Throughout the hotel, Thun exploited contrasts between rough and smooth, natural and high-tech, matte and shiny. "We wanted to use materials that remained true to their nature," explains project leader Anette Schäfer. "Wood and stone, for example, are never polished, but left in their natural, rough state. But with 'artificial' materials—metal or glass, say—we emphasized their highly finished, shiny qualities." The SIDE Hotel's restaurant and Fusion bar are excellent examples of this design concept in action. Seating throughout is upholstered in bright red leather. For the bases and the floors, however, Thun used comparatively raw, untreated wenge and sucupira woods. Behind the bar, the wall is surfaced with polished stainless steel. A series of video monitors floats above, showing an oversized, abstracted image of an aquarium filled with fish. Similar monitors are installed throughout the hotel, in the restaurant, lobby, and conference area.

The SIDE Hotel's gym is anything but spartan; indeed, it is an especially color-saturated environment. It features a wall of light boxes displaying a blown-up grid of video pixelation; within a single square of each panel one sees the actual image from which the blow-up was derived. "The concept," Schäfer says, "was simply to make the picture bigger, to the extent that it became an abstraction of pixels." Only a stone's throw from the swimming pool is yet another lounge area (the SIDE Hotel is very rich in them). Recessed booths contain banquettes upholstered in a silver synthetic material. These walls alternate between brilliantly colored, highly polished lacquer finishes and unpolished walnut surfaces, carrying forth the basic design concept of juxtaposition between natural and man-made materials.
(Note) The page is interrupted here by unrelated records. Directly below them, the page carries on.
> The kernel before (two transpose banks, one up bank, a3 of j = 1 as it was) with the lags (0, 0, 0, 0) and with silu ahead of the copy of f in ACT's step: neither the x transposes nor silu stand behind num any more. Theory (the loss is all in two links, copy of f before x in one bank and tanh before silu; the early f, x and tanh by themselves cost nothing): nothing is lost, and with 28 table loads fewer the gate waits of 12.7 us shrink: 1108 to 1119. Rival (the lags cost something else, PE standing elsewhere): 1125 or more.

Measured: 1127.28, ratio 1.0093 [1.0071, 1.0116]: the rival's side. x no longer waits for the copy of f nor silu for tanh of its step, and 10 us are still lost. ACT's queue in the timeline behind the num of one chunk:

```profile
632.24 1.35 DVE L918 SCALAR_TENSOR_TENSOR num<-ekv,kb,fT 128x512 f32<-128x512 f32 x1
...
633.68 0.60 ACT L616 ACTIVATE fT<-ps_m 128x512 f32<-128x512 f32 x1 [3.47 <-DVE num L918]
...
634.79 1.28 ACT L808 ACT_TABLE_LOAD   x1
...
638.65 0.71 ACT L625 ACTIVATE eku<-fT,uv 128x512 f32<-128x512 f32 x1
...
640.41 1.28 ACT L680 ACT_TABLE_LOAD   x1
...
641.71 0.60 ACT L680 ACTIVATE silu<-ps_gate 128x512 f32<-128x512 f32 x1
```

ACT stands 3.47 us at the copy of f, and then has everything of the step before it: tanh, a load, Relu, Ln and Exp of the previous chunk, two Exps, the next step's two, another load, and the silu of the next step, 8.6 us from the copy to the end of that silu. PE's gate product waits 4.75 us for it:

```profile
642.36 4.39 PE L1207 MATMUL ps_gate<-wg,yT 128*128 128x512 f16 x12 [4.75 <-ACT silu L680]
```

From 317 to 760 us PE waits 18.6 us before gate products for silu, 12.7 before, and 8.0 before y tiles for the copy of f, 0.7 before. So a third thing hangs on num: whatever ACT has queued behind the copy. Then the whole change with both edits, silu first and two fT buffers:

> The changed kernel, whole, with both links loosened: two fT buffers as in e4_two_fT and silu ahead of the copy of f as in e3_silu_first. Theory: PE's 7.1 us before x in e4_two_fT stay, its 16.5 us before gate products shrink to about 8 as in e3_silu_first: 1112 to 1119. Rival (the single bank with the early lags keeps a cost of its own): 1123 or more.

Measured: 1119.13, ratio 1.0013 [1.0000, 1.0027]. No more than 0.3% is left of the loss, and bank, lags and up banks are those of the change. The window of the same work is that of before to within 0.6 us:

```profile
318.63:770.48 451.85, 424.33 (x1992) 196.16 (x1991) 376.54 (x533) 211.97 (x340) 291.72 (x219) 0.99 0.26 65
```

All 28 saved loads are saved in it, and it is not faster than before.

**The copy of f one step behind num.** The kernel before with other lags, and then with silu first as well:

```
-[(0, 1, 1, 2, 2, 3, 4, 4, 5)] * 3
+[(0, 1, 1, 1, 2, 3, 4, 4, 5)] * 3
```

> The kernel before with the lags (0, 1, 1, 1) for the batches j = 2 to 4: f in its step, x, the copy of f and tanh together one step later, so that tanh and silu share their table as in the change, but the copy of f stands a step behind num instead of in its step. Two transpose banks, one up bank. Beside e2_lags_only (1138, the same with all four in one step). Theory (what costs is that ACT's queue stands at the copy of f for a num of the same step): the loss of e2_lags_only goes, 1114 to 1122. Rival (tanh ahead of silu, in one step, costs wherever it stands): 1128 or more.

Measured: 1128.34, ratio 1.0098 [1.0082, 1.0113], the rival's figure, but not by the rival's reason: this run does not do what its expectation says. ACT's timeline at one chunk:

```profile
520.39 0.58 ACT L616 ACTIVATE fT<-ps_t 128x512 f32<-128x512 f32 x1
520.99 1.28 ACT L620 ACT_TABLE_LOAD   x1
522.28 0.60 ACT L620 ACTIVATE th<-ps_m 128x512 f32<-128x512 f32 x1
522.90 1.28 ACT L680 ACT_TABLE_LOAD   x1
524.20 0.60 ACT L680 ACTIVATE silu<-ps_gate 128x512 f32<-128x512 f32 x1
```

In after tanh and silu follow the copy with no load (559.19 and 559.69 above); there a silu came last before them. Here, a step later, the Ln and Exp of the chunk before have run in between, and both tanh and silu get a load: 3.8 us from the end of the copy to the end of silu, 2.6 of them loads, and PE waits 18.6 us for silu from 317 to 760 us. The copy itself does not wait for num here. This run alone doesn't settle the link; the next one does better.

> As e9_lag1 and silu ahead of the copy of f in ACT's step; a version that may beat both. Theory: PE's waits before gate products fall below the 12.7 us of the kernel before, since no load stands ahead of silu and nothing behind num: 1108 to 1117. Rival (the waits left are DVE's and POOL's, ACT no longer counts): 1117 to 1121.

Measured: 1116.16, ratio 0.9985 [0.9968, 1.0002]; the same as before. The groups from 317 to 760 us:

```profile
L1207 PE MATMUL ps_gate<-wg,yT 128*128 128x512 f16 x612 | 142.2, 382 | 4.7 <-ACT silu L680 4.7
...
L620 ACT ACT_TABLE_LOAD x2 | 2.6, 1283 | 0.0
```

Inevitably, questions arise concerning the relationship between Thun's current architectural and design practice and his past affiliation as one of the key figures in Sottsass' Memphis, a group dedicated to "anti-design." "Matteo's style has evolved a great deal since the Memphis days," Schäfer continues. "Now, it's more about the reduction to a simple, basic language of style, even minimal." Nevertheless, the SIDE Hotel, for all its streamlined panache, is still filled with "memories of the Memphis style," she adds. "The Supersassi seating used in the eighth-floor Color Lounge and also in the hotel corridors is definitely a Memphis echo." So too is the color scheme in the gym—the clash of colors is "typical Memphis." As such, the SIDE Hotel represents a further step in the evolution of Thun's questing design spirit, even as it contains mementos of his wild-and-crazy past.